U.S. Xpress departing air forwarding

U.S. Xpress departing air forwarding

Truckload giant U.S. Xpress Enterprises Inc. has today completed the sale of its airport-to-airport operations and its customer list, run by its subsidiary Xpress Global Systems (XGS), to air cargo forwarder Forward Air Corp. for $12.75 million in cash

Truckload giant U.S. Xpress Enterprises Inc. has today completed the sale of its airport-to-airport operations and its customer list, run by its subsidiary Xpress Global Systems (XGS), to air cargo forwarder Forward Air Corp. for $12.75 million in cash. With U.S. Xpress also making a noncompete agreement with its former rival, this will leave Forward Air Corp. as the only major player with a nationwide network for time-definite airport-to-airport ground forwarding services.

Andrew Clarke, Forward Air CFO told Fleet Owner, “We certainly hope to capture a lot of business they were doing and run additional sections or additional runs on a particular lane segment. Our desire is to take the freight they were running through their network into our existing network.”

XGS will continue to provide transportation, warehousing and distribution services to the floorcovering industry and pooled distribution services to commercial accounts through its network of terminal locations in North America.

U.S. Xpress estimates it will incur a one-time pre-tax charge, net of proceeds from this transaction, of between $2 to $3.5 million related to the transaction.

According to Dow Jones, the revenue from the sale will be used to pay down some of the $125.7 million in debt U.S. Xpress had as of March 31.

Airport-to-airport operations dragged on earnings, as XGS suffered a $3.5 million operating loss in the first quarter compared with an operating income of $230,000 for the same period last year.
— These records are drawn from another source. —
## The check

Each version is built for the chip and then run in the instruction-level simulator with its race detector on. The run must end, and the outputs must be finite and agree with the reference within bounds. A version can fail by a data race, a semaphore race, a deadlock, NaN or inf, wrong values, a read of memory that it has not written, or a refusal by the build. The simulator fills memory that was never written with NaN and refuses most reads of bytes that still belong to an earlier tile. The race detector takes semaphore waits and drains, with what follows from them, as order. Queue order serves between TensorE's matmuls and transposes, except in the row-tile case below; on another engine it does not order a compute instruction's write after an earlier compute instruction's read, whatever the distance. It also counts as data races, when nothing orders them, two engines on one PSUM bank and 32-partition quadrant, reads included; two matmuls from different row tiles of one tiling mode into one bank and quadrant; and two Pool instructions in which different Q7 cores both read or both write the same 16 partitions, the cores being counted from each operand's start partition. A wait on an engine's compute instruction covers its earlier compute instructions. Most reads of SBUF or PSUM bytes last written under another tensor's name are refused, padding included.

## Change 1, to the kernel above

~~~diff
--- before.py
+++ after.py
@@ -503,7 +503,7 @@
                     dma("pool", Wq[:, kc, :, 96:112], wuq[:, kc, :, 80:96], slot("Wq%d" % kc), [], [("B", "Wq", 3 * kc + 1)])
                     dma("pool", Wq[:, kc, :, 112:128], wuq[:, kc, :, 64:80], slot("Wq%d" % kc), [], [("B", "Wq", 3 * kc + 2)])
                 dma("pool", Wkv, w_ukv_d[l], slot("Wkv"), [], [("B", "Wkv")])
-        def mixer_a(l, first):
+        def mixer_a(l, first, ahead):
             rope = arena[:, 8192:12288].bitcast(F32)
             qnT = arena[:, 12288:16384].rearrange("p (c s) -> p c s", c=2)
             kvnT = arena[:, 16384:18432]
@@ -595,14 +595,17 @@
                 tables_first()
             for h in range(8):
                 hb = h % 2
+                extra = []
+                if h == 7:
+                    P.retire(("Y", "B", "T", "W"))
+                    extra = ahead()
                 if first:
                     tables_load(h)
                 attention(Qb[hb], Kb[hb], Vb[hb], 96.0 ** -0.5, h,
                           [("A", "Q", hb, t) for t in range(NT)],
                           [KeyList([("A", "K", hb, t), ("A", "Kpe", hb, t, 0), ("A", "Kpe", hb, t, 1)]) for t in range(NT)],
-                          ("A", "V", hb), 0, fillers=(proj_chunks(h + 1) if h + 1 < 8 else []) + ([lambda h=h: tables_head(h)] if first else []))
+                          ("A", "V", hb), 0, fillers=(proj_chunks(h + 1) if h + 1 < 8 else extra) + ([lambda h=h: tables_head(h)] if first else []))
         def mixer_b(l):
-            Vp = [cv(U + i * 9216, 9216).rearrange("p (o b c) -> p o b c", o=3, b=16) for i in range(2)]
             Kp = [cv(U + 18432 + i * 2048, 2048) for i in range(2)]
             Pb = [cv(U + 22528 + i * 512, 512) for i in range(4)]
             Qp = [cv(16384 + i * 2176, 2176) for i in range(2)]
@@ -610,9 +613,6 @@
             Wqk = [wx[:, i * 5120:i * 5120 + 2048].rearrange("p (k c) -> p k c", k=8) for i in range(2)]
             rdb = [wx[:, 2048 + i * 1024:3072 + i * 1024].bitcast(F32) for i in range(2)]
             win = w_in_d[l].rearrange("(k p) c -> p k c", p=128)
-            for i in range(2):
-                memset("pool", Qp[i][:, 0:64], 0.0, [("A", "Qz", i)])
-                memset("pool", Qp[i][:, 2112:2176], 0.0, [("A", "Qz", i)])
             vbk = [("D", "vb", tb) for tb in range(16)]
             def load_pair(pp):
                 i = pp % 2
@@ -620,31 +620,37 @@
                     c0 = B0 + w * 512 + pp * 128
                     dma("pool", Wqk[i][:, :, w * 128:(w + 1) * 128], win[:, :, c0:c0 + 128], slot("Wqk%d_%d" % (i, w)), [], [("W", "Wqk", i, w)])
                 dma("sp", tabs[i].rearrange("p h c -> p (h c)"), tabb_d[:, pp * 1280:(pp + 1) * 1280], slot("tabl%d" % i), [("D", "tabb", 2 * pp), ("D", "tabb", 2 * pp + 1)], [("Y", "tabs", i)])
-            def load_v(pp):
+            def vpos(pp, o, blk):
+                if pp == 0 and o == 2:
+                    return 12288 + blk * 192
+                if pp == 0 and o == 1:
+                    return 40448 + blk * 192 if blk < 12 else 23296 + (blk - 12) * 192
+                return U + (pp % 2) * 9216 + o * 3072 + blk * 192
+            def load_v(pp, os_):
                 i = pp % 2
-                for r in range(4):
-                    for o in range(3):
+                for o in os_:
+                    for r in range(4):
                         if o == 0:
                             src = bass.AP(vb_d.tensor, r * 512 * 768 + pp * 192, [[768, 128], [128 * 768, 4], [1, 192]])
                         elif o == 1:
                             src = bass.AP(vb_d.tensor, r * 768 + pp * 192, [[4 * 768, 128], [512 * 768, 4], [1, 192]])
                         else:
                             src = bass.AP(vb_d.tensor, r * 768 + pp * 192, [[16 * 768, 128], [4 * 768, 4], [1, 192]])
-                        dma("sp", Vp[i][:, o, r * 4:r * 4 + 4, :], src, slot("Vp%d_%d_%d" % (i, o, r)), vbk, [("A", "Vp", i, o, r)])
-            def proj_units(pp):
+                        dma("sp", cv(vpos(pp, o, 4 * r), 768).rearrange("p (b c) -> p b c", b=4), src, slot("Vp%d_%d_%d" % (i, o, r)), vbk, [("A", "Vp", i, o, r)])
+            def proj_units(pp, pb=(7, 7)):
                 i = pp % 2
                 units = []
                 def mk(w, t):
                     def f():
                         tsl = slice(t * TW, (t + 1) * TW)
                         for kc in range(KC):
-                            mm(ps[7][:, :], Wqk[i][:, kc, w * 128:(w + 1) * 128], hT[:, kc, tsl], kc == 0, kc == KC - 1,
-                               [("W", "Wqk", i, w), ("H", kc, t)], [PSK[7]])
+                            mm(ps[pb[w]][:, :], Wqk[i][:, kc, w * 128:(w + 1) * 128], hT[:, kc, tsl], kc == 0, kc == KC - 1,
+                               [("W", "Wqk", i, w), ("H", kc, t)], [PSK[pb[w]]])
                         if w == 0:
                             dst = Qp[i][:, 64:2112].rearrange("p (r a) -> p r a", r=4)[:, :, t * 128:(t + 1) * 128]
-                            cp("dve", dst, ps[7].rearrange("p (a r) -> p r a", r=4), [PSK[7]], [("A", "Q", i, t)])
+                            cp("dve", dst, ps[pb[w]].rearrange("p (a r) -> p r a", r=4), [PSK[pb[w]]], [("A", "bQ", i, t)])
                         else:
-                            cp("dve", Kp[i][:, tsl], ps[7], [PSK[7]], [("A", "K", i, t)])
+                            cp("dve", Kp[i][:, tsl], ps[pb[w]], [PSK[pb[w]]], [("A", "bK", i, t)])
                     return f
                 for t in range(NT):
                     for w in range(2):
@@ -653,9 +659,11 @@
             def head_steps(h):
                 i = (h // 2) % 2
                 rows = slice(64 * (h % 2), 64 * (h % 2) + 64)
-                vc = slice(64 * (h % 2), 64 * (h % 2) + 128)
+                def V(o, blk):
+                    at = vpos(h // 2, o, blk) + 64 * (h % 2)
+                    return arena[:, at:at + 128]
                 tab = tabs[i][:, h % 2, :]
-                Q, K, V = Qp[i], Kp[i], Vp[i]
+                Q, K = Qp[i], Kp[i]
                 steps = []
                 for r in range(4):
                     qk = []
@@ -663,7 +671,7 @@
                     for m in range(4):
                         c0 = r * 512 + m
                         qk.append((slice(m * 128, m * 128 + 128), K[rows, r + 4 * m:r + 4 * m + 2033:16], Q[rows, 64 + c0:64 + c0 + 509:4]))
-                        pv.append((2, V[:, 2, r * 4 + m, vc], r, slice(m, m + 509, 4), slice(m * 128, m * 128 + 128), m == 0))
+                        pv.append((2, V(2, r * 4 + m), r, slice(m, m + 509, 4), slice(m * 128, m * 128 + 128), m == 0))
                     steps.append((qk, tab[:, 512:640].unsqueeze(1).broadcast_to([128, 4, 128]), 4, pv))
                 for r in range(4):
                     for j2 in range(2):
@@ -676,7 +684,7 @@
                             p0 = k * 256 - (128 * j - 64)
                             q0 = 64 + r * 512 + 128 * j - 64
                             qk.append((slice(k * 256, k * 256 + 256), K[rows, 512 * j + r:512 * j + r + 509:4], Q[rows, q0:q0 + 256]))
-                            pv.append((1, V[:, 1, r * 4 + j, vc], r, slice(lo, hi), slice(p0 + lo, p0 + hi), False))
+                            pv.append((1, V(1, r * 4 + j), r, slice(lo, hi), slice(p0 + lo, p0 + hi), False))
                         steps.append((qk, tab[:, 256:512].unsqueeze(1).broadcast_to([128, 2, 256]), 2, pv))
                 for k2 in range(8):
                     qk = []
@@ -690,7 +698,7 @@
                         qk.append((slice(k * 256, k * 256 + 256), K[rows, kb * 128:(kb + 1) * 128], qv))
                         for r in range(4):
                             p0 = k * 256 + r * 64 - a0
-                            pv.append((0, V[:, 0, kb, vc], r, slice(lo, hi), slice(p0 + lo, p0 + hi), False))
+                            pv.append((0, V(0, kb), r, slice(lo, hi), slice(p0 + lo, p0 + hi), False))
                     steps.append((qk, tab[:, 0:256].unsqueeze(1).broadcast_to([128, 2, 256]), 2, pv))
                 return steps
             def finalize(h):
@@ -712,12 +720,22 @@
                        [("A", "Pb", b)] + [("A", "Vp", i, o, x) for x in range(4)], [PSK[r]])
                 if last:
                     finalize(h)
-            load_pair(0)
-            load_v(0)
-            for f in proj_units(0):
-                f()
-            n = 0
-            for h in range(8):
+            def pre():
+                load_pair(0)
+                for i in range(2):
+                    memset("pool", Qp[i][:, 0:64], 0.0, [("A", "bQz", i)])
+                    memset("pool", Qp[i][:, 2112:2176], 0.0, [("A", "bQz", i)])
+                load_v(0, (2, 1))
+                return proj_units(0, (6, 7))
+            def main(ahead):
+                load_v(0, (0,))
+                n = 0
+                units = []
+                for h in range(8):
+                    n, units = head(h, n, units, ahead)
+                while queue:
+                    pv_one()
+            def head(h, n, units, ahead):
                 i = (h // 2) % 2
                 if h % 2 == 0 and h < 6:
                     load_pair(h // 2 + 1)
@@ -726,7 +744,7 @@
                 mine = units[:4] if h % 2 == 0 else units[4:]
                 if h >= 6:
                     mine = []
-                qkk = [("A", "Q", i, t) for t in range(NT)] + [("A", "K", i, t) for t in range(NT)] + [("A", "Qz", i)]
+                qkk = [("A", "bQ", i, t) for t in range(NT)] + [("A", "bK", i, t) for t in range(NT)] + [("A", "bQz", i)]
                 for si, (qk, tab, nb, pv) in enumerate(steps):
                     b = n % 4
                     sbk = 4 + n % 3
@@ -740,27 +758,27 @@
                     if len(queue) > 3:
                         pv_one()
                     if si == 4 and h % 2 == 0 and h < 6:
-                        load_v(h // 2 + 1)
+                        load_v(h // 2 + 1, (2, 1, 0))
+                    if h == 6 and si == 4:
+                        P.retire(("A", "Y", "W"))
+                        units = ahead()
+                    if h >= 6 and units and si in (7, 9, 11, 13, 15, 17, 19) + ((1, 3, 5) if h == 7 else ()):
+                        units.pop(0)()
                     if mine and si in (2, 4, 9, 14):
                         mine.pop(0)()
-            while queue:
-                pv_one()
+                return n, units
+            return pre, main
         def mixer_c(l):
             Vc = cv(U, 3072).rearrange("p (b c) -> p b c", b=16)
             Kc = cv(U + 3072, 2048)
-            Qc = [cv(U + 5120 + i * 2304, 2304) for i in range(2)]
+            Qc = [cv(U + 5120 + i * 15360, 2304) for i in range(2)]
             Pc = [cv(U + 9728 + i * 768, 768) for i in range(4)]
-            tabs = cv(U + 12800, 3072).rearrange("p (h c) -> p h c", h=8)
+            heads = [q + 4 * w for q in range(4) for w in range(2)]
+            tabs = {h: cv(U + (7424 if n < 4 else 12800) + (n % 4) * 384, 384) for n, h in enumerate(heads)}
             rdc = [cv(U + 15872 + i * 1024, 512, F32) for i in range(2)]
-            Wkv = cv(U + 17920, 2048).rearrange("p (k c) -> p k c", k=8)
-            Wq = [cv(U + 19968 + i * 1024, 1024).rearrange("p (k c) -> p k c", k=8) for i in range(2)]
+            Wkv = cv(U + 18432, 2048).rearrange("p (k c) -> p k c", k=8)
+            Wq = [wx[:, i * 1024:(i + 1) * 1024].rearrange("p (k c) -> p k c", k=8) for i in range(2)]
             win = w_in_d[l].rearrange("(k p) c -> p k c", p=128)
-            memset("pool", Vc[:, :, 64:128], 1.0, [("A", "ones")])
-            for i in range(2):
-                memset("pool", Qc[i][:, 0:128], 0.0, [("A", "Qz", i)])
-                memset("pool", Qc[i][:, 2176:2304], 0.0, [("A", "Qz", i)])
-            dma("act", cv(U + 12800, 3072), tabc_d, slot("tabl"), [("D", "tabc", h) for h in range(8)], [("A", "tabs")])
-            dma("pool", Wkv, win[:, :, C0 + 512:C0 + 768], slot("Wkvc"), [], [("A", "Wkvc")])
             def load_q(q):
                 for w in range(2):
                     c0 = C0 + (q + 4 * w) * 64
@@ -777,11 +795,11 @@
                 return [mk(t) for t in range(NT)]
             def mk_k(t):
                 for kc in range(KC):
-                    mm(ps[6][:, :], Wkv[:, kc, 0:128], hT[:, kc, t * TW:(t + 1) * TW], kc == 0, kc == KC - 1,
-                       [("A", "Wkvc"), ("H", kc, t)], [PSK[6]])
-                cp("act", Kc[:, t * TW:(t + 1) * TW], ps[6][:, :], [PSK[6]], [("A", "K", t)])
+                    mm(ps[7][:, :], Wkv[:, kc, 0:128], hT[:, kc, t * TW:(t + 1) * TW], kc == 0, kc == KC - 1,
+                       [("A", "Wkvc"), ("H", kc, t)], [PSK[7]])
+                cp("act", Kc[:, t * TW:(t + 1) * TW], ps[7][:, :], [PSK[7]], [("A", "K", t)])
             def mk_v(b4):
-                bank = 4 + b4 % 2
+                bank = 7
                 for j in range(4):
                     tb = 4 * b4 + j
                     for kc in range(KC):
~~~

The loss came despite managerial changes, including Stephen Fuller taking the reigns as president of XGS, and efforts to reduce “fixed overhead and purchased transportation costs.”
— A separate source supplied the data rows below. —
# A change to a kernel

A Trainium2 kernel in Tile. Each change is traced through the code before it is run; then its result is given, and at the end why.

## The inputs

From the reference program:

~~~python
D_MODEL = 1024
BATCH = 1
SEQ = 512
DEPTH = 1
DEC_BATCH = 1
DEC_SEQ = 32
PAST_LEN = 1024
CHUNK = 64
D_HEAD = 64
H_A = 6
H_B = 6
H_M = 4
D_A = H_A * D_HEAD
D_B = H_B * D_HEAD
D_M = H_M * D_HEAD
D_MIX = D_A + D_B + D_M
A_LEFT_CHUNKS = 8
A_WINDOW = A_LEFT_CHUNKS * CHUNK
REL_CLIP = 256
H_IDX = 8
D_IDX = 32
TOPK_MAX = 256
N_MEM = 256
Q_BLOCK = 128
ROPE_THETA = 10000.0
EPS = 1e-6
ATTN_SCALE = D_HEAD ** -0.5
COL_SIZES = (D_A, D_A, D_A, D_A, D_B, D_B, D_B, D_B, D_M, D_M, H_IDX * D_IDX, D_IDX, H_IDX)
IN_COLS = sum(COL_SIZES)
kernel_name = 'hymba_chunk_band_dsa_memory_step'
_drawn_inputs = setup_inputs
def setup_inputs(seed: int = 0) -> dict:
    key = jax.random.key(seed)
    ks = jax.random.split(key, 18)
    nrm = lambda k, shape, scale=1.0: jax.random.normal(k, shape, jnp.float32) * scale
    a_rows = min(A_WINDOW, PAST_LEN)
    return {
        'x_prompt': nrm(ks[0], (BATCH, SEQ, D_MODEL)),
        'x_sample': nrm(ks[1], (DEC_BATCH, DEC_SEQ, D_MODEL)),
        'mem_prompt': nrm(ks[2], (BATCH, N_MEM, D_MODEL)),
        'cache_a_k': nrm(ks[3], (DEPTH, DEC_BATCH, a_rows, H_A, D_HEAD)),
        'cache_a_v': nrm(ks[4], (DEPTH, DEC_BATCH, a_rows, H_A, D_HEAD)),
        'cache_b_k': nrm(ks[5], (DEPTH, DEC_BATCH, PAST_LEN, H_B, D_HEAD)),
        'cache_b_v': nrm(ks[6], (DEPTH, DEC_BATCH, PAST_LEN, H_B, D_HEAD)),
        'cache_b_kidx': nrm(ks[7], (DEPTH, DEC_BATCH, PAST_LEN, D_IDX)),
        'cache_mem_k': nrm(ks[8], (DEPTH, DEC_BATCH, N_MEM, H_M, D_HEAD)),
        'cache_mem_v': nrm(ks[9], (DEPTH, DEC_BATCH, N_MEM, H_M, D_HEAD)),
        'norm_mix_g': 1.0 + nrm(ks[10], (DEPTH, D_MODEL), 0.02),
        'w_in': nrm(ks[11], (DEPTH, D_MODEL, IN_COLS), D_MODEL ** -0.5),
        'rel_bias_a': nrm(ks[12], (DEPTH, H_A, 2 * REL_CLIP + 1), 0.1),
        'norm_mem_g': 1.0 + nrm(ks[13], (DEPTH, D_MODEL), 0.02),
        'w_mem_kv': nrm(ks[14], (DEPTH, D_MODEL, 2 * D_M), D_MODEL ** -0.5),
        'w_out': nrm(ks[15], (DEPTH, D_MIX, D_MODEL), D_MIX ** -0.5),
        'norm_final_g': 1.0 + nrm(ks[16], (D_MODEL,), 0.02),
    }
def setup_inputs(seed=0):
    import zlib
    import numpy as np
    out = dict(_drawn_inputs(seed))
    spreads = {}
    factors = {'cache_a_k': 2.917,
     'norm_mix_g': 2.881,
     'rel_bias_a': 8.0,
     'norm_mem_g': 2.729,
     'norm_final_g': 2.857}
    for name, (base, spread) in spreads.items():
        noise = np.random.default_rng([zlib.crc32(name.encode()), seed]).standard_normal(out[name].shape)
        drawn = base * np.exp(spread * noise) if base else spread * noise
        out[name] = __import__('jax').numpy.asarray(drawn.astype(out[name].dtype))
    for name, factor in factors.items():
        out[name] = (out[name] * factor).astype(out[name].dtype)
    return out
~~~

“There were quite a few carriers that tried [to get into airport-to-airport],” Satish Jindel, president of transportation consulting firm S.J. Consulting, told Fleet Owner. He noted Old Dominion as an example of a player that exited the market. “But it’s not just about linehaul-- it’s also about having the facilities in the right places.”

“The cost of developing our nationwide airport-to-airport network over the last three years has negatively impacted the operating margin of XGS,” according to a 2003 annual report released by U.S. Xpress. “However, we are optimistic that this operation will contribute positively our XGS results in the upcoming years, as we add more volume to what is one of only two nationwide airport-to-airport networks serving the airfreight forwarding market.”
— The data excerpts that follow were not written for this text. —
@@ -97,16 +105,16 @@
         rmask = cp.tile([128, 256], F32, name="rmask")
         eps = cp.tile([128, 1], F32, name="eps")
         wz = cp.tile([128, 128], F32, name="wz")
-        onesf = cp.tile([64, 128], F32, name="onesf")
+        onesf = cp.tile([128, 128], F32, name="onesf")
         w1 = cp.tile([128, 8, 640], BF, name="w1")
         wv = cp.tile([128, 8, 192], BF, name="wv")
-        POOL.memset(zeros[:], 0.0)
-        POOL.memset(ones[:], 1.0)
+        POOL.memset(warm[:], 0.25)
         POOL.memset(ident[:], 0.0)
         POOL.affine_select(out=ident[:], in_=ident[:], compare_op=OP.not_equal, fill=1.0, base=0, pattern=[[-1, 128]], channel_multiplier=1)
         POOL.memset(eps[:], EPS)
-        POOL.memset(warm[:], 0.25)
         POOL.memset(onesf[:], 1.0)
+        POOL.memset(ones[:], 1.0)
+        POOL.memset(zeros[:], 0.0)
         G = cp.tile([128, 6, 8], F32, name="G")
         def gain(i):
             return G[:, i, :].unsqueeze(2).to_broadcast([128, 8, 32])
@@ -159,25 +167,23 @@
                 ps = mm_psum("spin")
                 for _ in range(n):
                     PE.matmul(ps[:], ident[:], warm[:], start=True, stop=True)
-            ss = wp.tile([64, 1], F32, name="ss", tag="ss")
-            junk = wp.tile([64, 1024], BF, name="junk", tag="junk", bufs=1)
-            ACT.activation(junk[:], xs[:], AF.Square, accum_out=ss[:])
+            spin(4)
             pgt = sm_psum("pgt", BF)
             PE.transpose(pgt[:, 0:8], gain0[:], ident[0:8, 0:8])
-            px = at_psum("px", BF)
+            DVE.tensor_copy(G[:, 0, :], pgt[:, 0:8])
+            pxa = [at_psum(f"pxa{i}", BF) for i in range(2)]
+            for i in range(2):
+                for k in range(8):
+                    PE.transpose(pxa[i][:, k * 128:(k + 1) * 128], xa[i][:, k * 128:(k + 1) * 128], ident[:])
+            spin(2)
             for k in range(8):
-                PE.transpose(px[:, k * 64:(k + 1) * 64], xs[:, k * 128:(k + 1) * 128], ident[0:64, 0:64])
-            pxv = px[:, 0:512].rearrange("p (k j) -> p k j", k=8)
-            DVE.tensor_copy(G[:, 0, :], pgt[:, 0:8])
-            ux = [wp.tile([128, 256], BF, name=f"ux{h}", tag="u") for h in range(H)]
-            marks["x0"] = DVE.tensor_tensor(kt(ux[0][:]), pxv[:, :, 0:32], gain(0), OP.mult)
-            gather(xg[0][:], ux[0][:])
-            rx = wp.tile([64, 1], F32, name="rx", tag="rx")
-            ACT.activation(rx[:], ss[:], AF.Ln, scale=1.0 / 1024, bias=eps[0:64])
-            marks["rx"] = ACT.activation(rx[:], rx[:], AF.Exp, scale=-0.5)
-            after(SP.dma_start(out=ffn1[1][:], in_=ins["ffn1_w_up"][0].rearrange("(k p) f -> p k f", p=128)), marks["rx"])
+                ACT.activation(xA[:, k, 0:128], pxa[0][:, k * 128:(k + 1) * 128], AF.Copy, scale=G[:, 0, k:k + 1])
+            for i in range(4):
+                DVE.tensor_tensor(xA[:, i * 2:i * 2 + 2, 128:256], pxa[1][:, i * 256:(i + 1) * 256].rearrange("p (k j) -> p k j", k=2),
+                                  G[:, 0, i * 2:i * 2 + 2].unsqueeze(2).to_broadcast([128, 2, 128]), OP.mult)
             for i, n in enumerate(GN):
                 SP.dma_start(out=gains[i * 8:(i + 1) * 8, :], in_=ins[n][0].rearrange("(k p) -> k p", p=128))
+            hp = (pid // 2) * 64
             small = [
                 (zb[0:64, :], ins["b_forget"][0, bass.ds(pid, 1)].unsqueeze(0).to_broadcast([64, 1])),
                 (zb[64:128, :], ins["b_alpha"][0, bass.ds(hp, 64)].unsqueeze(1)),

One of those attempts to add volume came in July 2004 when U.S. Xpress purchased airport-to-airport LTL carrier CRST Van Expedited for an undisclosed amount.

“Forward Air is just buying more volume,” Chris Brady, president of Commercial Motor Vehicle Consulting, told Fleet Owner. For example, if they had a half-filled truck from one terminal to another, the additional freight they’re buying might make that truck fully loaded. That’s where profitability comes in-- you’re not getting any increase in cost but revenues would be much higher.”

U.S. Xpress and Forward Air have shared an embattled history in the courtroom as well as in the marketplace. In 2002 U.S. Xpress paid a $1.3-million court settlement over a dispute on unfair competition and trademark infringement.

See U.S. Xpress, Forward Air settle lawsuit.

U.S. Xpress could not be reached for comment.